1) Heat Read (hotspots)
1.5) Behavior Trace (optional)
- Happy path: ...
- Failure paths: ...
- Mutations/IO: ...
2) Essential vs Incidental
- Essential: ...
- Conformity/change pressure: ...
- Specification risk: ...
- Incidental: ...
2.5) Dominant Risk
complexity | conformity | changeability | invisibility | specification risk
- Why: ...
3) Recommendation Path
learning artifact first | delete/delegate first | local refactor first
- Reason: ...
3.5) Learning Artifact (if needed)
- Type: ...
- Question it resolves: ...
- What not to refactor until it is known: ...
4) Options (ranked by effort vs impact)
- Preferred default: ...
- ...
- ...
5) Visibility Artifact (only if invisibility dominates)
// exactly one compact artifact
6) Sketch
// minimal illustrative snippet
7) TRACE
- Satisfied: ... (letters the recommended structure improves)
- Violated: ... (letters the current code is failing)
Why TRACE Is Part of Complexity Mitigation
- In this skill, treat "complexity" primarily as understanding cost (not performance or operational complexity).
- TRACE is the lens that prevents fake simplifications and makes tradeoffs explicit:
- T (Type): can remove invalid states from consideration; over-modeling can also add noise.
- R (Readability): reduces naming/structure friction that feels like complexity.
- A (Atomic): separates decide vs do; mixed responsibilities often create incidental complexity.
- C (Cognitive): directly targets nesting/branching/state simulation.
- E (Essential): checks that you are deleting implementation noise, not deleting domain meaning.

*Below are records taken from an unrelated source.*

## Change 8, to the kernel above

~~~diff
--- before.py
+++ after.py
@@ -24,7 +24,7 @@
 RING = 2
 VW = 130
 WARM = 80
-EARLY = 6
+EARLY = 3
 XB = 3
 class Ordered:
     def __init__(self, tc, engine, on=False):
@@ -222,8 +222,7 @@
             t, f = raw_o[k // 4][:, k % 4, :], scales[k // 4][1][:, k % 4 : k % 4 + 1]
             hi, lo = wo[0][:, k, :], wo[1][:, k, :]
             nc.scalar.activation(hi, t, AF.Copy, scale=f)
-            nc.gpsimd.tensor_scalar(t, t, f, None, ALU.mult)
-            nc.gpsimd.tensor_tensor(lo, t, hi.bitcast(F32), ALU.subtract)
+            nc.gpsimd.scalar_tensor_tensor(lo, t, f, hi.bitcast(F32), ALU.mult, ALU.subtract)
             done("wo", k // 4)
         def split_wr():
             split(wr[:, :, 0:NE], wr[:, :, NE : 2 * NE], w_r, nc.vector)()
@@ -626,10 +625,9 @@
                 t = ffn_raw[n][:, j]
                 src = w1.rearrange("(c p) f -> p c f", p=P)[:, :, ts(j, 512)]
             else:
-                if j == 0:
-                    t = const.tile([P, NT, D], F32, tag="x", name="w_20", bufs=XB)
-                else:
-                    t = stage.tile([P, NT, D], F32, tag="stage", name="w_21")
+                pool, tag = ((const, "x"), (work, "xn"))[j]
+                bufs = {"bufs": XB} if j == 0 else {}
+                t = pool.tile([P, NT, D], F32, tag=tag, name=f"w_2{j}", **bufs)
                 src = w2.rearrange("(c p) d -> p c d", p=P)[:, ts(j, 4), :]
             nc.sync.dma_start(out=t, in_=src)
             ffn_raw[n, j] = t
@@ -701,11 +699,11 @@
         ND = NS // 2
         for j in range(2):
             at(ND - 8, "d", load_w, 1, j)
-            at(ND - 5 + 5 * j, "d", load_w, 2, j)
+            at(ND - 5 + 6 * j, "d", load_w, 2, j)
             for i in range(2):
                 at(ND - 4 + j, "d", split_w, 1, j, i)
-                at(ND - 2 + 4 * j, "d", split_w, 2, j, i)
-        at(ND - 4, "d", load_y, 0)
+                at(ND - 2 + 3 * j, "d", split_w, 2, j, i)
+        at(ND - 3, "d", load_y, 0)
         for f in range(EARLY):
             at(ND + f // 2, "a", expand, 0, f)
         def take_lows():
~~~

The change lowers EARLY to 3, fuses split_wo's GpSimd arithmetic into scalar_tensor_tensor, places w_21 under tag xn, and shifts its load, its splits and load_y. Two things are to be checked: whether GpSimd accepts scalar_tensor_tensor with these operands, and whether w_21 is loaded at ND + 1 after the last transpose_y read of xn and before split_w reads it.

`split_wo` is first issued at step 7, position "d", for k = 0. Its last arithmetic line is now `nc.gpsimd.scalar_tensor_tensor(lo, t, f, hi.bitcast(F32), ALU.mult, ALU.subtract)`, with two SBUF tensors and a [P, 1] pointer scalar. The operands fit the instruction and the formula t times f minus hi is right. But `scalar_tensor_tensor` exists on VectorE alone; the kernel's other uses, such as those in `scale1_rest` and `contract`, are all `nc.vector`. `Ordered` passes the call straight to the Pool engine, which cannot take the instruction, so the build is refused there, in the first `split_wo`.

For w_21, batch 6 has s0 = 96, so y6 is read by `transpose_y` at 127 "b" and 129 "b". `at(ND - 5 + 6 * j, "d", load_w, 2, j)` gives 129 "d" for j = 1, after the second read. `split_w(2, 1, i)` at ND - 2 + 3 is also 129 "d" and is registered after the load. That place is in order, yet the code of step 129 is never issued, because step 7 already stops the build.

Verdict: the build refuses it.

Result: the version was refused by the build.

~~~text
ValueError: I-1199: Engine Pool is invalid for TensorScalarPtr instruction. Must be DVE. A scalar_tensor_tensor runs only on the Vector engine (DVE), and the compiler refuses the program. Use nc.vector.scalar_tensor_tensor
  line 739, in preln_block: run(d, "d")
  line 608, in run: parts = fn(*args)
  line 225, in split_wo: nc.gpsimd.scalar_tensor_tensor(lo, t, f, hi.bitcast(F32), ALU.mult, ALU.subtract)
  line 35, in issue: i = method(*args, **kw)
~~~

- Using TRACE makes the mitigation outcome checkable: which understanding costs went down, and what got traded off?
TRACE Quick Reference
- T (Type): invalid states are unrepresentable; constraints live in types/constructors (keep the type model minimal).
- R (Readability): intent is obvious from names and locality.
- A (Atomic): one responsibility per unit; decisions separate from effects (avoid scattering logic across too many tiny units).
- C (Cognitive): low nesting/branching; minimal state simulation.
- E (Essential): code expresses only the domain-required complexity.
Invariant Guidance
Use when missing invariants block simplification.
- Ask for or infer: state transitions, allowed/forbidden states, ownership/immutability, error handling boundaries.
- Identify the smallest invariant that unlocks flattening (e.g.,
state X implies Y).
- If invariants are unknown, recommend adding assertions, contract tests, or making them explicit in types.
Footgun Checklist
Use when confusing APIs or naming cause misuse.
- Hidden side effects or stateful globals
- Non-obvious preconditions or order dependencies
- Boolean parameters with inverted meaning
- Silent defaults or magic values
- Similar names for different concepts
- Error handling that is inconsistent or implicit
Escalation
- If repeated algebraic shapes or composable pipelines appear, consider switching to the Universalist skill and framing a minimal algebra + laws.
- If the user wants implementation, stop at the analysis artifact and hand off to implementation rather than extending this skill past its boundary.
- If the problem is primarily greenfield requirements, architecture selection, build-vs-buy, or delivery planning, use a planning/architecture skill instead.